What runs after the lock

Once an issue is locked to kanban:working, the rest is the spec driven build loop I have written about before. A builder agent learns the codebase and writes tests first, implements until they pass, and opens a PR. A separate reviewer agent reads the PR diff and cannot touch the code. When the PR opens, the issue moves to kanban:done, and merging it auto closes the issue.

The card has crossed the whole board. todo, working, done. I never touched the keyboard.

Why a loop and not just a faster agent

The honest answer is throughput against my attention, not against the machine.
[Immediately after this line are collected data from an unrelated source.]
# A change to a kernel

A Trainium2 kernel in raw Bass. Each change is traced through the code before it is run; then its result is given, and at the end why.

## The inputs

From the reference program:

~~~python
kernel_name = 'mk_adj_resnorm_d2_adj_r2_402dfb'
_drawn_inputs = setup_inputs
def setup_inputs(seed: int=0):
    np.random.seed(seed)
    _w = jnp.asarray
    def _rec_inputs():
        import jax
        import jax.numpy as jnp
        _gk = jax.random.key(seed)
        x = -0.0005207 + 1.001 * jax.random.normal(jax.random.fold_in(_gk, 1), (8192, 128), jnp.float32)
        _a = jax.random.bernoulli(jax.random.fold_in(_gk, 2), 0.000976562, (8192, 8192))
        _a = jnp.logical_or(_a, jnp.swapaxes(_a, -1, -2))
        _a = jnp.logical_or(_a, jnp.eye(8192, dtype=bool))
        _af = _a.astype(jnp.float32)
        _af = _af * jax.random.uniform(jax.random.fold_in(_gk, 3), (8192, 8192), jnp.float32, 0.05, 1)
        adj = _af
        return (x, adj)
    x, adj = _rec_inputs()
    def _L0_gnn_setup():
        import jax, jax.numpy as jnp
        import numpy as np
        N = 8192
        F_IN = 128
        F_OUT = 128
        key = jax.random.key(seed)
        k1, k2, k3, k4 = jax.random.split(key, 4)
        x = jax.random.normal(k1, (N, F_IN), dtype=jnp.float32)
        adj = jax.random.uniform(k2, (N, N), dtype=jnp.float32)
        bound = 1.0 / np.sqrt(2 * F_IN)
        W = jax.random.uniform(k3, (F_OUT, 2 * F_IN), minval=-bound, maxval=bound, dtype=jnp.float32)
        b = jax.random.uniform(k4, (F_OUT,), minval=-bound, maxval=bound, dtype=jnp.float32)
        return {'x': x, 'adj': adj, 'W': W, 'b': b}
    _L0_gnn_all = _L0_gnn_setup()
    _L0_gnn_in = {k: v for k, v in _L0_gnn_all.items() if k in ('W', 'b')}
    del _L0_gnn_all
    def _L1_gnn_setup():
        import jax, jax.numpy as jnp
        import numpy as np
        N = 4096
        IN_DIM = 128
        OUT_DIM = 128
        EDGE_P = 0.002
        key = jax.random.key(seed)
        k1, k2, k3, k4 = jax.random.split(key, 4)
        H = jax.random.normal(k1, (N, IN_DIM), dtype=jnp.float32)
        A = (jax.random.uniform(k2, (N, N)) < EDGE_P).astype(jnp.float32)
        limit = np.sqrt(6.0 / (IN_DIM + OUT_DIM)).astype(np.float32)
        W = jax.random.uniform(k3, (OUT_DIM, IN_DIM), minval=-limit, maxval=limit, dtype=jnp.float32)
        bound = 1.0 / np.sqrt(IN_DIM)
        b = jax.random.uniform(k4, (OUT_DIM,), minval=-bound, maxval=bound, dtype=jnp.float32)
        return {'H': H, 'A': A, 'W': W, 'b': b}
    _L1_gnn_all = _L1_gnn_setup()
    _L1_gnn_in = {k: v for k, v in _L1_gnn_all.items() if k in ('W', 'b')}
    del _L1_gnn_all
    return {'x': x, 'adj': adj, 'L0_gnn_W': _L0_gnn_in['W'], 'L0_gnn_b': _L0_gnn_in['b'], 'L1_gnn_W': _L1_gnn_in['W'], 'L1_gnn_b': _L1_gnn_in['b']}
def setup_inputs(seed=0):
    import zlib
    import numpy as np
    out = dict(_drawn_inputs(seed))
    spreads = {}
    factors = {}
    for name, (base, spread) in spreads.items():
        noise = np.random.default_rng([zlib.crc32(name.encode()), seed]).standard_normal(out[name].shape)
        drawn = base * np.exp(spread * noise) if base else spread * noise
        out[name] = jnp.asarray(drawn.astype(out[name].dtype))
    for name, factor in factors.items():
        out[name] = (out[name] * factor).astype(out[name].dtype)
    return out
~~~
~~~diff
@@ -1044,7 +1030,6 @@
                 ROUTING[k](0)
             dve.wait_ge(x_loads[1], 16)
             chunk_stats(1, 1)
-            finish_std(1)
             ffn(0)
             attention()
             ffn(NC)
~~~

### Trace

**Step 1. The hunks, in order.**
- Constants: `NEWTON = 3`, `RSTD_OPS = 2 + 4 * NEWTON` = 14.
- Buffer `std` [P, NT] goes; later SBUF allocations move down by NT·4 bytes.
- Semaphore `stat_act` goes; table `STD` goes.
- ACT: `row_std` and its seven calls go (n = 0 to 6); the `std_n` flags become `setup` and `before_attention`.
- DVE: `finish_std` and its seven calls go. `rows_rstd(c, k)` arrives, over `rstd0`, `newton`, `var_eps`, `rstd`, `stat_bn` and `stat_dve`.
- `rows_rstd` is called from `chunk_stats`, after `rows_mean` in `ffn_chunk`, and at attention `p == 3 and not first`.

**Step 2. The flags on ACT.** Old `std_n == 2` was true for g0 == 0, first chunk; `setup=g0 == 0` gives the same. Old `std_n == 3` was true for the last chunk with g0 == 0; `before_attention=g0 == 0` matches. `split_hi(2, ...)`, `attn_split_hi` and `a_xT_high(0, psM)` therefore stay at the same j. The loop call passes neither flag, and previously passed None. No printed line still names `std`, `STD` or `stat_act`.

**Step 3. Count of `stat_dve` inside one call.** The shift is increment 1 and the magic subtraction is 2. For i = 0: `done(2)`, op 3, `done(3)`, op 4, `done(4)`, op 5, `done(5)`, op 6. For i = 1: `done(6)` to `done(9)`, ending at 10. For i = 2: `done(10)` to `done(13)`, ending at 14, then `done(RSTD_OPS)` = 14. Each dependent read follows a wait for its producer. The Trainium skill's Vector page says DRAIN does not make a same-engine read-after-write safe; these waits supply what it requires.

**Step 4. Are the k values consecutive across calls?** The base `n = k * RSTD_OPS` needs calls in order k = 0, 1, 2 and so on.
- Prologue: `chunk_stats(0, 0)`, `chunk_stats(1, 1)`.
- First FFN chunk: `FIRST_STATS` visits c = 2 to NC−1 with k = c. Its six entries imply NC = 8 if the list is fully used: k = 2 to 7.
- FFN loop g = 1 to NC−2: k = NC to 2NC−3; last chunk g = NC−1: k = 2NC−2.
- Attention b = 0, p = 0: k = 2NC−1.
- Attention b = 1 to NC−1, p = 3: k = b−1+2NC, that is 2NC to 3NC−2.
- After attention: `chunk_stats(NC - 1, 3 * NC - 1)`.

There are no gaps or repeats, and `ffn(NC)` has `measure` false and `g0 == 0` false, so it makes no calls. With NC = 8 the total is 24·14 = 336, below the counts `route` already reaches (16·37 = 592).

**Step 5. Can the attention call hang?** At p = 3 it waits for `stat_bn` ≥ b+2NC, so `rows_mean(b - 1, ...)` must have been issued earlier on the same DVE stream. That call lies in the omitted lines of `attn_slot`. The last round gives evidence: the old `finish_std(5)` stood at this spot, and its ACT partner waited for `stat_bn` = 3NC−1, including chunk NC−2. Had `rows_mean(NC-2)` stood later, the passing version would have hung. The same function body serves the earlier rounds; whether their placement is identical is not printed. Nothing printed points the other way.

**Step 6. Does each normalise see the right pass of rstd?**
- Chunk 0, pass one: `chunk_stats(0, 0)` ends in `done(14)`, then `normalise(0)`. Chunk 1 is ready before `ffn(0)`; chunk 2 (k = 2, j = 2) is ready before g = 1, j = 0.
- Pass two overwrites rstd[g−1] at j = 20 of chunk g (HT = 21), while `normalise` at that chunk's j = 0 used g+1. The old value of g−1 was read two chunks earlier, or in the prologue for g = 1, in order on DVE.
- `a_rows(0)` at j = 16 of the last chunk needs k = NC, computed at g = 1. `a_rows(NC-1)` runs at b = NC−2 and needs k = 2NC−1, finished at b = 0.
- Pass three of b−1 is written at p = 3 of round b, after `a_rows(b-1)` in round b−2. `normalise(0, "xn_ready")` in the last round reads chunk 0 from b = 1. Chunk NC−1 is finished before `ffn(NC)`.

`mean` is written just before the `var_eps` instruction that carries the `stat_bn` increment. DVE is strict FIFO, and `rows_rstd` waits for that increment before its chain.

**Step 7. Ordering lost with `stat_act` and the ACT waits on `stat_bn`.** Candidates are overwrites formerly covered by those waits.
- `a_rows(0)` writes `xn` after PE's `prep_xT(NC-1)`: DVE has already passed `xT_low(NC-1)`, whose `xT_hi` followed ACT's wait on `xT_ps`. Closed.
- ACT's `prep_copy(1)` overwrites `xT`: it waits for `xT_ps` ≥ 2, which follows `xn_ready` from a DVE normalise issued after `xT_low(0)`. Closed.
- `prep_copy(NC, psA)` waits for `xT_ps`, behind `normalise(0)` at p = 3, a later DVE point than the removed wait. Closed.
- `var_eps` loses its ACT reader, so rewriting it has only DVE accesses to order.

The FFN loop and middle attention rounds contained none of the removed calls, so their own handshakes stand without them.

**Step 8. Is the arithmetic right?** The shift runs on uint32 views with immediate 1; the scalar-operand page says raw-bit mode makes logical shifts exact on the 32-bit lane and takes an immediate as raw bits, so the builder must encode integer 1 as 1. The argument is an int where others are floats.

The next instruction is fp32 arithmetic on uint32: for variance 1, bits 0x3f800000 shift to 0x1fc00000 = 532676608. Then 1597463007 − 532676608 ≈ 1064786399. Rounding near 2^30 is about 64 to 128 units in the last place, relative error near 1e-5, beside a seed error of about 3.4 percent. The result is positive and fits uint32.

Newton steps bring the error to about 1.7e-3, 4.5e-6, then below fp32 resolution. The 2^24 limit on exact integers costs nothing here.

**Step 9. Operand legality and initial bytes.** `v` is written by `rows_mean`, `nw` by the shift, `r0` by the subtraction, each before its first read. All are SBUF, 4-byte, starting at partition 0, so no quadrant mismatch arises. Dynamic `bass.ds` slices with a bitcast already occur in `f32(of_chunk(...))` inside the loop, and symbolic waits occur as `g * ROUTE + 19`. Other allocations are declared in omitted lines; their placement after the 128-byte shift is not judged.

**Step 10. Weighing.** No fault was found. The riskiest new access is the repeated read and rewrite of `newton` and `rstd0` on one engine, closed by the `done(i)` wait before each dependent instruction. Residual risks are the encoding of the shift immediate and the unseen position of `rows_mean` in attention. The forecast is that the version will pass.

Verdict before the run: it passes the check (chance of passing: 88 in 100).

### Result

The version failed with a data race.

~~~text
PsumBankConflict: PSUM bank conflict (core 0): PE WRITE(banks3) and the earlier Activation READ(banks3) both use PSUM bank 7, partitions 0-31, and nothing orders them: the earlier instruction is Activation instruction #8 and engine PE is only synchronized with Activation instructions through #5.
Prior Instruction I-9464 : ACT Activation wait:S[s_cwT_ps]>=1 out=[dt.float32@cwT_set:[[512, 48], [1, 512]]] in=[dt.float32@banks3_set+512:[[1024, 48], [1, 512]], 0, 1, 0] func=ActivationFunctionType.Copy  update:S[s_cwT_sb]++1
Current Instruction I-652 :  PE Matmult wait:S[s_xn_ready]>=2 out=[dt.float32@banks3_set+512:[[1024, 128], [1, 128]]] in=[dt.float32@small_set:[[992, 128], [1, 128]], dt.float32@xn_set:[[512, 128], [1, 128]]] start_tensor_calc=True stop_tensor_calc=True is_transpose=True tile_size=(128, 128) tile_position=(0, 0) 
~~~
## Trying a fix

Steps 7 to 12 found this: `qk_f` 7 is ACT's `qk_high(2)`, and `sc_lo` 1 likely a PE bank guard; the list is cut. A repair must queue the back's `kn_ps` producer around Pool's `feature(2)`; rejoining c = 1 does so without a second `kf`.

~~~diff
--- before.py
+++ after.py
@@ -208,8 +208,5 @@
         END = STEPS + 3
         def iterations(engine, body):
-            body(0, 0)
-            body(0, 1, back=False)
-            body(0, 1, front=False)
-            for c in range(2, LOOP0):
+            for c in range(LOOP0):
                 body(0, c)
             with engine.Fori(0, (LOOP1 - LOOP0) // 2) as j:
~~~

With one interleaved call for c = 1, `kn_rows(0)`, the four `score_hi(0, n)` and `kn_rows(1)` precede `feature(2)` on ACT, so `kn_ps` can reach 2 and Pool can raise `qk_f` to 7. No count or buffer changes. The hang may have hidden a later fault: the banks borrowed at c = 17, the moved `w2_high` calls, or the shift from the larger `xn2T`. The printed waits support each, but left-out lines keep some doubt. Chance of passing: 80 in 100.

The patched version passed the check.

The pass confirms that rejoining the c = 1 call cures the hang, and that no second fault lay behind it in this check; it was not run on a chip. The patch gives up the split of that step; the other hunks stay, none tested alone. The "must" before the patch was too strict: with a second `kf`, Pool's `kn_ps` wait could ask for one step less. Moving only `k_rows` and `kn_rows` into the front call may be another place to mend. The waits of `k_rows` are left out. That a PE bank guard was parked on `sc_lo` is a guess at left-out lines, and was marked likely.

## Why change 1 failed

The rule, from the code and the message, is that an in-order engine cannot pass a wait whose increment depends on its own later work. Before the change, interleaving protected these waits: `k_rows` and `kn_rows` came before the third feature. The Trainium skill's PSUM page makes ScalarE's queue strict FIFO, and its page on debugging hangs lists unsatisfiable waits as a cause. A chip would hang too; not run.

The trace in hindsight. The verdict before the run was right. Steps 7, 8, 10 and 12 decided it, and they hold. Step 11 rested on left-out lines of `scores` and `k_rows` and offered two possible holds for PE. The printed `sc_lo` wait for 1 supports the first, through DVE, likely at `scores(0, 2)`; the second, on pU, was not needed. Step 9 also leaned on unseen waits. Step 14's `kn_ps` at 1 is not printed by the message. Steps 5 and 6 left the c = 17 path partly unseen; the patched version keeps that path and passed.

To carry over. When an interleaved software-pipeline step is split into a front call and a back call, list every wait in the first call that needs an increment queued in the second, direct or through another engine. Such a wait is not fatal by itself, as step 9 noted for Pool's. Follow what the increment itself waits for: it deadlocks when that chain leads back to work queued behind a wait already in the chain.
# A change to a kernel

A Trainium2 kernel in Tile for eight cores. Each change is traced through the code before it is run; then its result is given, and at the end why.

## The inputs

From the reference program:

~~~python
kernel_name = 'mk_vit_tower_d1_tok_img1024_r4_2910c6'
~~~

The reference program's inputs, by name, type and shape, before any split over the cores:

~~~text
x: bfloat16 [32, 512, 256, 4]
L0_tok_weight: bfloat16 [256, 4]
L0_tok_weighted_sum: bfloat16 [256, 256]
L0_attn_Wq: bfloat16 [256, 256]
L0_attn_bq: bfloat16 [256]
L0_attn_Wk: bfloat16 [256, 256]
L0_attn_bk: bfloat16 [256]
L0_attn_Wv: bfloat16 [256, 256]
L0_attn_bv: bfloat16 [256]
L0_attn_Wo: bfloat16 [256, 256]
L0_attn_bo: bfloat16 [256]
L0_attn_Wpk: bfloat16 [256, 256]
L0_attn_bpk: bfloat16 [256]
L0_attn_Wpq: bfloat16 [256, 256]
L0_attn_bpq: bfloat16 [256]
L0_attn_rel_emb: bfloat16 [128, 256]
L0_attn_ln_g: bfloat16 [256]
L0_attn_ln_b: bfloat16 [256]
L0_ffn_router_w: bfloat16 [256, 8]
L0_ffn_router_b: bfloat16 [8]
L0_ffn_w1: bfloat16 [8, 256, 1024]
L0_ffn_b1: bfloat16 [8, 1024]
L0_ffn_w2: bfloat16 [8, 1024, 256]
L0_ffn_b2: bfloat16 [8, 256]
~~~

Claude was never the bottleneck. I was. Every feature needed me to start it, and I can only start one thing at a time, and only when I am awake and at my desk. The loop removes me from the critical path. I batch my thinking into a stack of well written issues during the hour I am sharp, then the queue drains over the next day whether I am asleep, in a meeting, or freediving.

The constraints are what make it safe to walk away. One issue at a time means no chaos. Refuse on a dirty tree means no half built features stacking up. Fresh main every time means clean PRs. Oldest first means fairness. None of these are clever. They are the boring rules that let an autonomous system run unattended without producing a mess I have to clean up later.

What my job is now

My job is the top of the funnel and the bottom. I write the issues, which is to say I do the thinking about what should exist and why. And I review and merge the PRs, which is the judgment about whether what got built is right.

Everything between those two ends, the picking up, the branching, the building, the testing, the PR, the loop owns. The board is the contract between us. I keep it full of good todos. It keeps moving them to done.

I used to prompt. Then I orchestrated. Now I run a loop and read the board.